Think about it from the Old Testament. Moses took off his sandals because he was on holy ground. God was there. The camp had to be holy because the tabernacle dwelt in their midst. The temple was set apart because God dwelt there among the cherubim. The mercy seat of the ark of the covenant. In the new Jerusalem, God makes the covenant promise again and says no unclean thing can dwell there, and even now in the Church we are the fullness of Him who fills everything in every way. God is in our midst. Your body is a temple of the Holy Spirit. This place, together, is a temple, a dwelling place for God Almighty, and so He says, “Would you keep the house clean?”
And I love the promise at the end of verse 17: “Touch no unclean thing; then I will welcome you.” I will welcome you.

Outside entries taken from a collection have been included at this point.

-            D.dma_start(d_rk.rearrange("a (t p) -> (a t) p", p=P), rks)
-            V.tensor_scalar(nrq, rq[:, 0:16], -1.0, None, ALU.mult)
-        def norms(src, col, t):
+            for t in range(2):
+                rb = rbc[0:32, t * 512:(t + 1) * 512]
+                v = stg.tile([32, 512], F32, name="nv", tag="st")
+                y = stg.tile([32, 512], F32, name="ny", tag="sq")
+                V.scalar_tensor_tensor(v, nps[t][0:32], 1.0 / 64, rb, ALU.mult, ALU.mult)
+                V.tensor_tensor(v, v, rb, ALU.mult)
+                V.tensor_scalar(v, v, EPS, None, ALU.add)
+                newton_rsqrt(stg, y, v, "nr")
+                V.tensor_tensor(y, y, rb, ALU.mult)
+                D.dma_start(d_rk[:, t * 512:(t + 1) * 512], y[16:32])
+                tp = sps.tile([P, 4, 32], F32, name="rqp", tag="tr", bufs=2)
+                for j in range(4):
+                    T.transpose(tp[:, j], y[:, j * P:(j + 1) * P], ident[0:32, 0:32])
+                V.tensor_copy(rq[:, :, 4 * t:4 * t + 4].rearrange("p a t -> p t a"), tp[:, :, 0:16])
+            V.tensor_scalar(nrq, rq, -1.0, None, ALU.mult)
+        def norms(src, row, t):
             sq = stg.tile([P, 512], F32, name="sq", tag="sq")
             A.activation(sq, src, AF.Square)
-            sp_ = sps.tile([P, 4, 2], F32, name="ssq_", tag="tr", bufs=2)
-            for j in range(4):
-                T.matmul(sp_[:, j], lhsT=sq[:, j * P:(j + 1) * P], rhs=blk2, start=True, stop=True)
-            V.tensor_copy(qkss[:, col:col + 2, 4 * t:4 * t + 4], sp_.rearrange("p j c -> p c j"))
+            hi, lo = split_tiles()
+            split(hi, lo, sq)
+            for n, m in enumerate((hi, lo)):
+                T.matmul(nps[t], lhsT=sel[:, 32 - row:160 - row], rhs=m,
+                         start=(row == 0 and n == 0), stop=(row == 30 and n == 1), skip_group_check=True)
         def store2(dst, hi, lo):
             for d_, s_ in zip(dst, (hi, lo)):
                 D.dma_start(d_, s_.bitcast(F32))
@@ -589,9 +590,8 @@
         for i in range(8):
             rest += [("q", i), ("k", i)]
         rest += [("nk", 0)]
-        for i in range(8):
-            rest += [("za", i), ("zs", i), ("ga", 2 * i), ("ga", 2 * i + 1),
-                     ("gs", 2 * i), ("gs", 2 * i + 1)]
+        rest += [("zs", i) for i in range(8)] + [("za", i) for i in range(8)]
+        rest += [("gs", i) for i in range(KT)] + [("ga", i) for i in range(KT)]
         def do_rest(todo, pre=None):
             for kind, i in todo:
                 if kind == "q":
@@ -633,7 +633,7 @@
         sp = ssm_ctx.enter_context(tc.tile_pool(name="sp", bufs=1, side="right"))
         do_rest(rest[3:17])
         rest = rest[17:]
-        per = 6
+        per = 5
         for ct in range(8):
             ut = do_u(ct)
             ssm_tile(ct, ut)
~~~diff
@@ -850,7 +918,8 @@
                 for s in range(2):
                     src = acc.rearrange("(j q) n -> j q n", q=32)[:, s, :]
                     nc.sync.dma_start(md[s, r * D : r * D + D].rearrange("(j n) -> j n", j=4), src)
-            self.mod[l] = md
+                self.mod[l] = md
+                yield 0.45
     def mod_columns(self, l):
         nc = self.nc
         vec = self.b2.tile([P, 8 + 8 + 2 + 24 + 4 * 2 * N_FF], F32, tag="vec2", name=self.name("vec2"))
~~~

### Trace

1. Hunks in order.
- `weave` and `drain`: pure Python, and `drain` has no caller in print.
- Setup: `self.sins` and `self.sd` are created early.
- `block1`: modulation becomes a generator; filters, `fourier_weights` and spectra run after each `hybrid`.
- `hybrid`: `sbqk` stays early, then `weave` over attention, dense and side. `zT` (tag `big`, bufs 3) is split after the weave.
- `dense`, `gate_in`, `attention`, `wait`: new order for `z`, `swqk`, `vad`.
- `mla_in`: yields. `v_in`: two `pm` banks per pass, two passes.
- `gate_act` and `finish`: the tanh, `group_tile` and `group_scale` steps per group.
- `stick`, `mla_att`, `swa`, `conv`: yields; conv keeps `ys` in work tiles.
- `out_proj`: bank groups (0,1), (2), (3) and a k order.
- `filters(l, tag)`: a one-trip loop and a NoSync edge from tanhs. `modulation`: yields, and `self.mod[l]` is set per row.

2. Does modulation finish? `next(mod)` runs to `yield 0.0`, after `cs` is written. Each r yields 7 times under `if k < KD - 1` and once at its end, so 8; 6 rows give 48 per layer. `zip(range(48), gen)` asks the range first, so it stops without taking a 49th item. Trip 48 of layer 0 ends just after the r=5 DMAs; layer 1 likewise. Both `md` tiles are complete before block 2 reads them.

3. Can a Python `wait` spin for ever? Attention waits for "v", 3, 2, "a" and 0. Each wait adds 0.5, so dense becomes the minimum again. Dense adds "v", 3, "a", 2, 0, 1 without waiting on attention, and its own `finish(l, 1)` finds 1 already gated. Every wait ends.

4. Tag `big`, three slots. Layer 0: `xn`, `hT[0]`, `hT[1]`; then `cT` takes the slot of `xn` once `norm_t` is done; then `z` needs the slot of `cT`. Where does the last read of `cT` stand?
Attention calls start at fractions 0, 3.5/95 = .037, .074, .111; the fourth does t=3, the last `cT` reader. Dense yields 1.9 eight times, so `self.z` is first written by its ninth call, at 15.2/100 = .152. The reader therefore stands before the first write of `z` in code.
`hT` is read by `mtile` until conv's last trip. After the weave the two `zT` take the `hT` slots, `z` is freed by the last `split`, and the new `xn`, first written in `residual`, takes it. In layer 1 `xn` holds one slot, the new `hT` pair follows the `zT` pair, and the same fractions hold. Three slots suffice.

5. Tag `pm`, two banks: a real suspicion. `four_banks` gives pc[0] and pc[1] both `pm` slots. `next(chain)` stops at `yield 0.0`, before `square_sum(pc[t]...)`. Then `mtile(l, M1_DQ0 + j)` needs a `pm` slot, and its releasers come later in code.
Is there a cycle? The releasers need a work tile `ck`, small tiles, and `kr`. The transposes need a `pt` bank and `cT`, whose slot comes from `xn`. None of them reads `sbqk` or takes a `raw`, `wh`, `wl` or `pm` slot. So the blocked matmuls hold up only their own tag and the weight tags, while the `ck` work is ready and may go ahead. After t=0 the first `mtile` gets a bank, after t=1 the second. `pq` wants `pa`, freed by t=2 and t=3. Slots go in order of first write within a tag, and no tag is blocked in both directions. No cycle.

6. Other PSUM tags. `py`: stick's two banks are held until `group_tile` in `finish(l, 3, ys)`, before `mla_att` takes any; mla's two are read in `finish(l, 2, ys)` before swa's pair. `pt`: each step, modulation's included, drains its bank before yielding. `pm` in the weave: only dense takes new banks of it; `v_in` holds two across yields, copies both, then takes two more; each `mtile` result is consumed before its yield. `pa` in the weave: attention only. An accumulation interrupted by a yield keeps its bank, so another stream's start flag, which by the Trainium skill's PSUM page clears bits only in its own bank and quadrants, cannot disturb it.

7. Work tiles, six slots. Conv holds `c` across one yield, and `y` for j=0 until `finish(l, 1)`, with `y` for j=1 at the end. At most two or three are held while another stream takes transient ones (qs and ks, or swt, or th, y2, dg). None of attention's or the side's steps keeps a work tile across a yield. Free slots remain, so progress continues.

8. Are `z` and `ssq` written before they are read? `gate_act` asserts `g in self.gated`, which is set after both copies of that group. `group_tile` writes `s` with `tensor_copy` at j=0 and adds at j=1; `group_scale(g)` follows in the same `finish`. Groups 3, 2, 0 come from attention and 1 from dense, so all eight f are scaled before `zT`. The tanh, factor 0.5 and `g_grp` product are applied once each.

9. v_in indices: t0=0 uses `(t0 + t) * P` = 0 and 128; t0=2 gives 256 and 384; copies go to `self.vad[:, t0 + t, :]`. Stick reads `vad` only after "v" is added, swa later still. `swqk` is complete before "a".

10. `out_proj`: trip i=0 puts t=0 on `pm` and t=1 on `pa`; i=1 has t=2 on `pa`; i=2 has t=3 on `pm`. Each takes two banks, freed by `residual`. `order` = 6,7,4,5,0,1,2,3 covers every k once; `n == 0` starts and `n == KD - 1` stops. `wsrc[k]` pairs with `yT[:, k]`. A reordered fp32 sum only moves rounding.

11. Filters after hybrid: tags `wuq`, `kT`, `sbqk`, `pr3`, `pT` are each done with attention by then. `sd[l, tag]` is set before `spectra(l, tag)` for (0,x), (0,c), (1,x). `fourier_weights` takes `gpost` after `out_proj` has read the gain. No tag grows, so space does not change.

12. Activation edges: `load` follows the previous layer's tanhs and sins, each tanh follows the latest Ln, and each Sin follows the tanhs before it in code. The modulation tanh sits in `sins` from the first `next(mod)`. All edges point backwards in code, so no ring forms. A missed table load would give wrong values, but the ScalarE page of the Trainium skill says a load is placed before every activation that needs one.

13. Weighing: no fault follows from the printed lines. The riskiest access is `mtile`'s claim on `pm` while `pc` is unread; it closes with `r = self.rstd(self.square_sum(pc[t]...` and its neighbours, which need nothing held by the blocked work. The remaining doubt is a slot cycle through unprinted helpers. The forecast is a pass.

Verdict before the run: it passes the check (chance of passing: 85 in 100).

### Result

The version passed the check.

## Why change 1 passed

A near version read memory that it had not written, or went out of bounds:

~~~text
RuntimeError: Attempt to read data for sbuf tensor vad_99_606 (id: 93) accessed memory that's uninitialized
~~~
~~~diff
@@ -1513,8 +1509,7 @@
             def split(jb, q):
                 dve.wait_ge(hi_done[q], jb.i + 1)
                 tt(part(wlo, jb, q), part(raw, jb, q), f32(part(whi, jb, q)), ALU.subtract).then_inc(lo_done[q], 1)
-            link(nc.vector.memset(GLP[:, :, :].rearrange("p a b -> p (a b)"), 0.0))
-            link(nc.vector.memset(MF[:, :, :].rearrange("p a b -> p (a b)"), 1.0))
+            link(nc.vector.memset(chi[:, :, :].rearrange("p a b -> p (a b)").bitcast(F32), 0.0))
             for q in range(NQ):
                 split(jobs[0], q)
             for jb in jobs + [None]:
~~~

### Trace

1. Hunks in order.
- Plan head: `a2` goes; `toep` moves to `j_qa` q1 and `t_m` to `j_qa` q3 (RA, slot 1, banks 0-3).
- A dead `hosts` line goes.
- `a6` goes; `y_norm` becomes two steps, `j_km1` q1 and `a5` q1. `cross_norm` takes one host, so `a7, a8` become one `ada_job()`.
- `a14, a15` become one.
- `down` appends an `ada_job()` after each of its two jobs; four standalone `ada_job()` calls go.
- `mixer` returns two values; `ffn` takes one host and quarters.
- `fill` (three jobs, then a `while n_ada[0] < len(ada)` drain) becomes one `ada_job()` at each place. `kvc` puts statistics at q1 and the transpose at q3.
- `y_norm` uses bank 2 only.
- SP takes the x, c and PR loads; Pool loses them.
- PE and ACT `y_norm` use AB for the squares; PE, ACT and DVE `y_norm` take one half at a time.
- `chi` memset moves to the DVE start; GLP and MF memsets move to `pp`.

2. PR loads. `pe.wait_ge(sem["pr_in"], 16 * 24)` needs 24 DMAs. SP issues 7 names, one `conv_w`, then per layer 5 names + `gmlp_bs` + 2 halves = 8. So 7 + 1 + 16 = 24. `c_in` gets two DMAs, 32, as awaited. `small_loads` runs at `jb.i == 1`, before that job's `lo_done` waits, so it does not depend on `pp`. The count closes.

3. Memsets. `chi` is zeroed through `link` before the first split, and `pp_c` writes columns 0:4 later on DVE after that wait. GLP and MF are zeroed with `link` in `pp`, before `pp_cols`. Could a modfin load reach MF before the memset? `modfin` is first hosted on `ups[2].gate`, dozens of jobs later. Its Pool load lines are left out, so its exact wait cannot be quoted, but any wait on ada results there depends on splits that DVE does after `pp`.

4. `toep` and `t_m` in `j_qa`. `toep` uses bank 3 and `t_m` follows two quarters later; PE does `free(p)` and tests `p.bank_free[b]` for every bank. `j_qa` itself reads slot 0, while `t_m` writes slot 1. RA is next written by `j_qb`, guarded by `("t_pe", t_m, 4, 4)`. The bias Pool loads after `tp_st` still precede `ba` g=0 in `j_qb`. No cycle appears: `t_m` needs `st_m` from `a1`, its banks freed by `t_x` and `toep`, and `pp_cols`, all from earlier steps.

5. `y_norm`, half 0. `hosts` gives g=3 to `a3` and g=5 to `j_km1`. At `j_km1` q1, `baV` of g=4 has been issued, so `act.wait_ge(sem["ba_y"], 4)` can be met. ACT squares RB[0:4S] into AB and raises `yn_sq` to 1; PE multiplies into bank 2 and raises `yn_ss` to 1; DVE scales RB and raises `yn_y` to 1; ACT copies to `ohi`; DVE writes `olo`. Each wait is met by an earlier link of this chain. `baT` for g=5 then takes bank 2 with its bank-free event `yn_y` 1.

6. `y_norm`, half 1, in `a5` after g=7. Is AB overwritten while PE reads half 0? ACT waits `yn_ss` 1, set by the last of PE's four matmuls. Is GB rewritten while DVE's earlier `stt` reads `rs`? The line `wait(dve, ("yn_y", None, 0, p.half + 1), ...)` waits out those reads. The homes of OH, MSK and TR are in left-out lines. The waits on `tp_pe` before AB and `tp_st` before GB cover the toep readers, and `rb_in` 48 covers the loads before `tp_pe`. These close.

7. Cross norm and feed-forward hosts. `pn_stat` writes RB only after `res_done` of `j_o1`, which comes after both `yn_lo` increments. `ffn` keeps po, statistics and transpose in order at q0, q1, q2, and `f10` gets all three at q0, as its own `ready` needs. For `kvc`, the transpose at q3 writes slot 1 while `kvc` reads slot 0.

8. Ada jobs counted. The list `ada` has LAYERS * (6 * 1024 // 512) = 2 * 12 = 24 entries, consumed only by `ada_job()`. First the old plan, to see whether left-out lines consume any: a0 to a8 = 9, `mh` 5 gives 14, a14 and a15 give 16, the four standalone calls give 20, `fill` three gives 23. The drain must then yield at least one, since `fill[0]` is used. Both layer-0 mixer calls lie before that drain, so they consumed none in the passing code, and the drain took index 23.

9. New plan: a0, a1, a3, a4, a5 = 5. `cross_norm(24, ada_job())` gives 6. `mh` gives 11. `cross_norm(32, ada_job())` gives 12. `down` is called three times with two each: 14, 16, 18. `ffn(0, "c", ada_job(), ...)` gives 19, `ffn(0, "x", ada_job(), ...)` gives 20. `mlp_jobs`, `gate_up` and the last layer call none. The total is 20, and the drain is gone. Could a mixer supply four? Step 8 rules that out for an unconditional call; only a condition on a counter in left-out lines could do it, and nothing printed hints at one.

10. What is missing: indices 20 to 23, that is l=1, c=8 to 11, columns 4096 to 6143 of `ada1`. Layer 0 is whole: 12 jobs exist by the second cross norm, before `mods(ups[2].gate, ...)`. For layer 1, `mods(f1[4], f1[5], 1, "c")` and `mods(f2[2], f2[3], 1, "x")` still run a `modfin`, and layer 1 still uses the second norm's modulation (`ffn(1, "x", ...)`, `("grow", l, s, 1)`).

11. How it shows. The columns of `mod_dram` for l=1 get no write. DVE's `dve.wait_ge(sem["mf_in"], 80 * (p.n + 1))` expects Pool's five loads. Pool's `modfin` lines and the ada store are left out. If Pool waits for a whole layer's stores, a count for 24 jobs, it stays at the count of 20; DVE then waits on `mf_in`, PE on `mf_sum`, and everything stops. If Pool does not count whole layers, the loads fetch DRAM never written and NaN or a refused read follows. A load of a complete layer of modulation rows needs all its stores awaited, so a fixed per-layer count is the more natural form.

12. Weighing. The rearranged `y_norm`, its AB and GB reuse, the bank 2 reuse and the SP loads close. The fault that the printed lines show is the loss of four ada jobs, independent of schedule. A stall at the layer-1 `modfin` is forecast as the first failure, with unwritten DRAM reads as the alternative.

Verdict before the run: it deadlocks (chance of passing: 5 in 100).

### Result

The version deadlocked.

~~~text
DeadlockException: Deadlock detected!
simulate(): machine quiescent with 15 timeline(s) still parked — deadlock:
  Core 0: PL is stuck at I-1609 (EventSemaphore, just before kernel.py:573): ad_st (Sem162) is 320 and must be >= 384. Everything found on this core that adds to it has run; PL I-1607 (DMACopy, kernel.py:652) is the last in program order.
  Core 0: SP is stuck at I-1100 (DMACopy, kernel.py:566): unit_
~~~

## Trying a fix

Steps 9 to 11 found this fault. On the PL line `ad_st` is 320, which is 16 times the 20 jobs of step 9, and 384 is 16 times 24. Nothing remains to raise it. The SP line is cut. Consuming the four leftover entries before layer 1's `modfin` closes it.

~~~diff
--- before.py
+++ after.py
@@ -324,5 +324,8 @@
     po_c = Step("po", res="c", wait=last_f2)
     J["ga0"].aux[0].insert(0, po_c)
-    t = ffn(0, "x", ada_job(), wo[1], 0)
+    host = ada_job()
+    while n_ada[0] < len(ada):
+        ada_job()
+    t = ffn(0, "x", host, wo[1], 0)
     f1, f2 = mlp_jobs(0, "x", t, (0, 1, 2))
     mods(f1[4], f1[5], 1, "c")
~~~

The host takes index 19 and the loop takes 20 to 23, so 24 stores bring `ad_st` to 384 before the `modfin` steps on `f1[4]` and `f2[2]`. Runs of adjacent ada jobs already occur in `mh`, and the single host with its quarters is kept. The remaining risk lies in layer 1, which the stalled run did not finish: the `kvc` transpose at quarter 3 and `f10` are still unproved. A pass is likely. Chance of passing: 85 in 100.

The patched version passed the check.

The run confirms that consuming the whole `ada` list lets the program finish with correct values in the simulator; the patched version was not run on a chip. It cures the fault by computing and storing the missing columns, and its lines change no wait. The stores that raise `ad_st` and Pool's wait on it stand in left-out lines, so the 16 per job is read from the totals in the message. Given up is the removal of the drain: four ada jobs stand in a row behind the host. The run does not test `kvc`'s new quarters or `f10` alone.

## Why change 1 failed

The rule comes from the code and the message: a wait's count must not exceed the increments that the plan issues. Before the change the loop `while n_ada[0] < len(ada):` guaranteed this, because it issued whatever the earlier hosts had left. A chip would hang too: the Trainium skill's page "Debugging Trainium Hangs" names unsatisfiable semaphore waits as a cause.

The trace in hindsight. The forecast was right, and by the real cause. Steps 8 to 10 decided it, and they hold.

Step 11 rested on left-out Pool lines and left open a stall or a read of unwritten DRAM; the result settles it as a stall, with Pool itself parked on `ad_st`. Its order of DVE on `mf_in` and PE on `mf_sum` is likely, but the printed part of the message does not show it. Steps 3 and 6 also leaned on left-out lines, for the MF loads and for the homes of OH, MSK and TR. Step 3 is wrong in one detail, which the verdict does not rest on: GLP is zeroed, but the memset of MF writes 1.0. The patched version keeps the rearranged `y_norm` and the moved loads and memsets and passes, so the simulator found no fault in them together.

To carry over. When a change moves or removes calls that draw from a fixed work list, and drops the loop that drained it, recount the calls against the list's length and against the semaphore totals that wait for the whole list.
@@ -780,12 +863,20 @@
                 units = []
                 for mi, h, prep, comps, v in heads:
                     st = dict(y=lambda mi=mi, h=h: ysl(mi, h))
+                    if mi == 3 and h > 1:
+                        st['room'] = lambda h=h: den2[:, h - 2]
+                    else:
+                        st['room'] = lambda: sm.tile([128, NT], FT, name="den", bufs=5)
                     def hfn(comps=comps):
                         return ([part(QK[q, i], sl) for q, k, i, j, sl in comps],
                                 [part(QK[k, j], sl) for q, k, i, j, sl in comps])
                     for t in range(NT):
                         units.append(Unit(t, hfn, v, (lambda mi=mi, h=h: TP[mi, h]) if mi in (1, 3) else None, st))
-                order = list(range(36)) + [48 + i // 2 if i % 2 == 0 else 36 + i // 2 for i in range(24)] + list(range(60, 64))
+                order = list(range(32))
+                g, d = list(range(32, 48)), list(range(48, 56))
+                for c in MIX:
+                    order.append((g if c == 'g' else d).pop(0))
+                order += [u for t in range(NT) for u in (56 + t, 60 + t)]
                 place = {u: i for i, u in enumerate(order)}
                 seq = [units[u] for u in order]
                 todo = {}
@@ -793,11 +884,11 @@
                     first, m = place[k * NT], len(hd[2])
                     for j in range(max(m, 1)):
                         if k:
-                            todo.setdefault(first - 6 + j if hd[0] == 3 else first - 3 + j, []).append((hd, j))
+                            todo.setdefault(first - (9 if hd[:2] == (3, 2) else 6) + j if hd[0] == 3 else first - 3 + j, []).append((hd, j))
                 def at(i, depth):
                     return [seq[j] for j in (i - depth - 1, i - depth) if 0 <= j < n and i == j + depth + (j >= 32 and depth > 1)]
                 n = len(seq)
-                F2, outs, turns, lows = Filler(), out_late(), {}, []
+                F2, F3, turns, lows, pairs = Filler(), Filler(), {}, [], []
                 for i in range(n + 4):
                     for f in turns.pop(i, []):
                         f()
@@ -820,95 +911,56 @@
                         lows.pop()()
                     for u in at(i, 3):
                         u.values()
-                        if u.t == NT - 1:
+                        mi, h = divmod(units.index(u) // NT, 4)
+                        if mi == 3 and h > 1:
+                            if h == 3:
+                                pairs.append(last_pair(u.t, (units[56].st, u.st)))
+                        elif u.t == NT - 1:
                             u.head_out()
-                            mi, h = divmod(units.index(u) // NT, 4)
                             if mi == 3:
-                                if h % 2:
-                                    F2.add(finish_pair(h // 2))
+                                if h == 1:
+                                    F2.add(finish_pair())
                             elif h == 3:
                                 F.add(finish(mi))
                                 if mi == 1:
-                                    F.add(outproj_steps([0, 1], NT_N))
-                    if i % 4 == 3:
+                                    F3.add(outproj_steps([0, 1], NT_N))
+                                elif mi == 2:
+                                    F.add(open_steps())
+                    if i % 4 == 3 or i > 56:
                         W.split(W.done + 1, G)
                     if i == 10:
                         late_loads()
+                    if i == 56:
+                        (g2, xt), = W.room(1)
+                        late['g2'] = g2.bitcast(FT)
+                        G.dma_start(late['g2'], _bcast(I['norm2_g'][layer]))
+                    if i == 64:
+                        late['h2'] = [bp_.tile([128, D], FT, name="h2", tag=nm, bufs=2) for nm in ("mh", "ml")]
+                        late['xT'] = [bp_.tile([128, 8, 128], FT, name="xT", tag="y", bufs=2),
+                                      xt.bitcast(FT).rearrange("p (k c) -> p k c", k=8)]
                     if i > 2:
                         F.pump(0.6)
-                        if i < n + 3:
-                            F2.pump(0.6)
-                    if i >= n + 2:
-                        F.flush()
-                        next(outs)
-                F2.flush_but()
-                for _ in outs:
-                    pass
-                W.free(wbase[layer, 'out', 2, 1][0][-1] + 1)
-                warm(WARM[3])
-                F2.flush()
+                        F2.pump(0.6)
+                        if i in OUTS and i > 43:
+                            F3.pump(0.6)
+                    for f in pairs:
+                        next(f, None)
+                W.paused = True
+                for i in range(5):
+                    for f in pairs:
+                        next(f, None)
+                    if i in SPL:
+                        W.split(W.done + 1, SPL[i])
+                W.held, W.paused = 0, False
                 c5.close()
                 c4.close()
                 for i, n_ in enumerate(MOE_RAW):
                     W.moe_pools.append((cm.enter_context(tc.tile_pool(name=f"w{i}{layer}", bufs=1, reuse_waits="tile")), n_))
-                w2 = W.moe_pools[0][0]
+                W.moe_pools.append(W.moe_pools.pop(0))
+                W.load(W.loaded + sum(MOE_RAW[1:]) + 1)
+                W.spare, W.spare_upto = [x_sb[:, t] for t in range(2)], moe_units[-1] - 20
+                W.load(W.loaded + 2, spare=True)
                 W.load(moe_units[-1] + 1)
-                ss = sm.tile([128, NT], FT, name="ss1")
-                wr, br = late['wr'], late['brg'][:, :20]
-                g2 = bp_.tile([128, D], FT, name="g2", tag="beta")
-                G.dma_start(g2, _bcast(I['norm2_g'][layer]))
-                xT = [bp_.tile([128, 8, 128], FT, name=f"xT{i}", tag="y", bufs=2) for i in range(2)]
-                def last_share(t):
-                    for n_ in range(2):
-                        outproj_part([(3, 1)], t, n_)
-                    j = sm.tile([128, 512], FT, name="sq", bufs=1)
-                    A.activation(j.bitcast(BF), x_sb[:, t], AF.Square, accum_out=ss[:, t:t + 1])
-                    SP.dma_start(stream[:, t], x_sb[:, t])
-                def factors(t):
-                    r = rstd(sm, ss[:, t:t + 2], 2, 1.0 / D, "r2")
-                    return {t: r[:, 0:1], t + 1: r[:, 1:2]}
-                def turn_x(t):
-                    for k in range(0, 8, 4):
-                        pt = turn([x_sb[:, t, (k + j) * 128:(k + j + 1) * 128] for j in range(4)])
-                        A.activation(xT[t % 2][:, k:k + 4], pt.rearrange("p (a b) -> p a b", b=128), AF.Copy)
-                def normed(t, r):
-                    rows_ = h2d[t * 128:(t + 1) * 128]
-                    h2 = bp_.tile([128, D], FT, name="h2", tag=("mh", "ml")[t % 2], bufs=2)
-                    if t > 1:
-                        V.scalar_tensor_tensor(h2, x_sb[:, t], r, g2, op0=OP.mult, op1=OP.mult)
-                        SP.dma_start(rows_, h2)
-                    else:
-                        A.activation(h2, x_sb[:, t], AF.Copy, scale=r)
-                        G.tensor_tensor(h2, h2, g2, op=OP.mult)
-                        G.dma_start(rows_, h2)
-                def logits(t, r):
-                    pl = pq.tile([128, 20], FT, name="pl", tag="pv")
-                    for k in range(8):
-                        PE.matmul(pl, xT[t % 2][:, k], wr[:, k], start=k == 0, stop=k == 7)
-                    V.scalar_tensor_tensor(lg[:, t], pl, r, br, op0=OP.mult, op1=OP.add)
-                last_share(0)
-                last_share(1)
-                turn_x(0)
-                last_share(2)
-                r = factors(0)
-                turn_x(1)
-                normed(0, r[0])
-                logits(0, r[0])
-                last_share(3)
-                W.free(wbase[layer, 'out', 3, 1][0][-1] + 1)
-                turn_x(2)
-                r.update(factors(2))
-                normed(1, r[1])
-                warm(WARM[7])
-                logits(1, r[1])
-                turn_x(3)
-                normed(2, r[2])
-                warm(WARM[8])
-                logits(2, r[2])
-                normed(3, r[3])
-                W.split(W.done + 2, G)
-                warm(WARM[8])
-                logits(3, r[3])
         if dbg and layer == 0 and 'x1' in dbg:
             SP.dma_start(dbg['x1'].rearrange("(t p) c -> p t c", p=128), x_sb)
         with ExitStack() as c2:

Now God is not saying you need to get your act together to such a degree and then you can start talking to Me again. No, oftentimes the central act, and surely the first act of purification, is always that act of repentance, and it is a pleasing thing to God when we come with broken hearts and a contrite spirit and say, “Oh, God, against you only have I sinned.”
The promise here is what Jesus promised in the Sermon on the Mount in Matthew 5:8: Blessed are the pure in heart for they shall see God.
You see, that’s the premise, that’s the promise. Don’t you want to see God? Don’t you want God in your midst? Don’t you believe that to have God in your presence more than makes up for what you lost in the world? Do you see Paul’s logic here? You’re giving up something, you’re giving up some friends, you might be giving up relationships, you might be giving up your job, you might be giving up prestige, you might be giving up being thought well of by other people… But do you see what you get? You get Me. You get my presence. I’ll live among you. I’ll walk among you. I’ll be your father. I’ll live with you and I will welcome you.
Don’t you want to come home? Is there anyone here, anyone listening, you’re out in the cold. You’ve been wandering around like the prodigal. You’re eating and digging around in the pig sty. And while you’re still a long way off, the father, losing all decorum, picks up his robes and runs to you as you move to him. Don’t you want to come home? I will welcome you.
So even in this passage, which so often can be thought of as nothing but an unrelenting pounding of the will, be separate, don’t be unequally yoked, cleanse yourself, do you see how God motivates us to these central commands? He does it by reminding us not only of who we are, we’re light not darkness, we’re children of the king not some pauper, and then He reminds of who He is, that He is our great reward and He stands ready to welcome us in.
Let’s pray. Father in heaven, we give grace for Your mercy, Your mercies which are new every morning. We pray for any here who needs to be reminded of these things, You would do so for any who are wandering far from You. Be gracious to us, Lord, have mercy to save us, to spare us. And we pray that we would know Your smiling face in Christ. In His name we pray. Amen.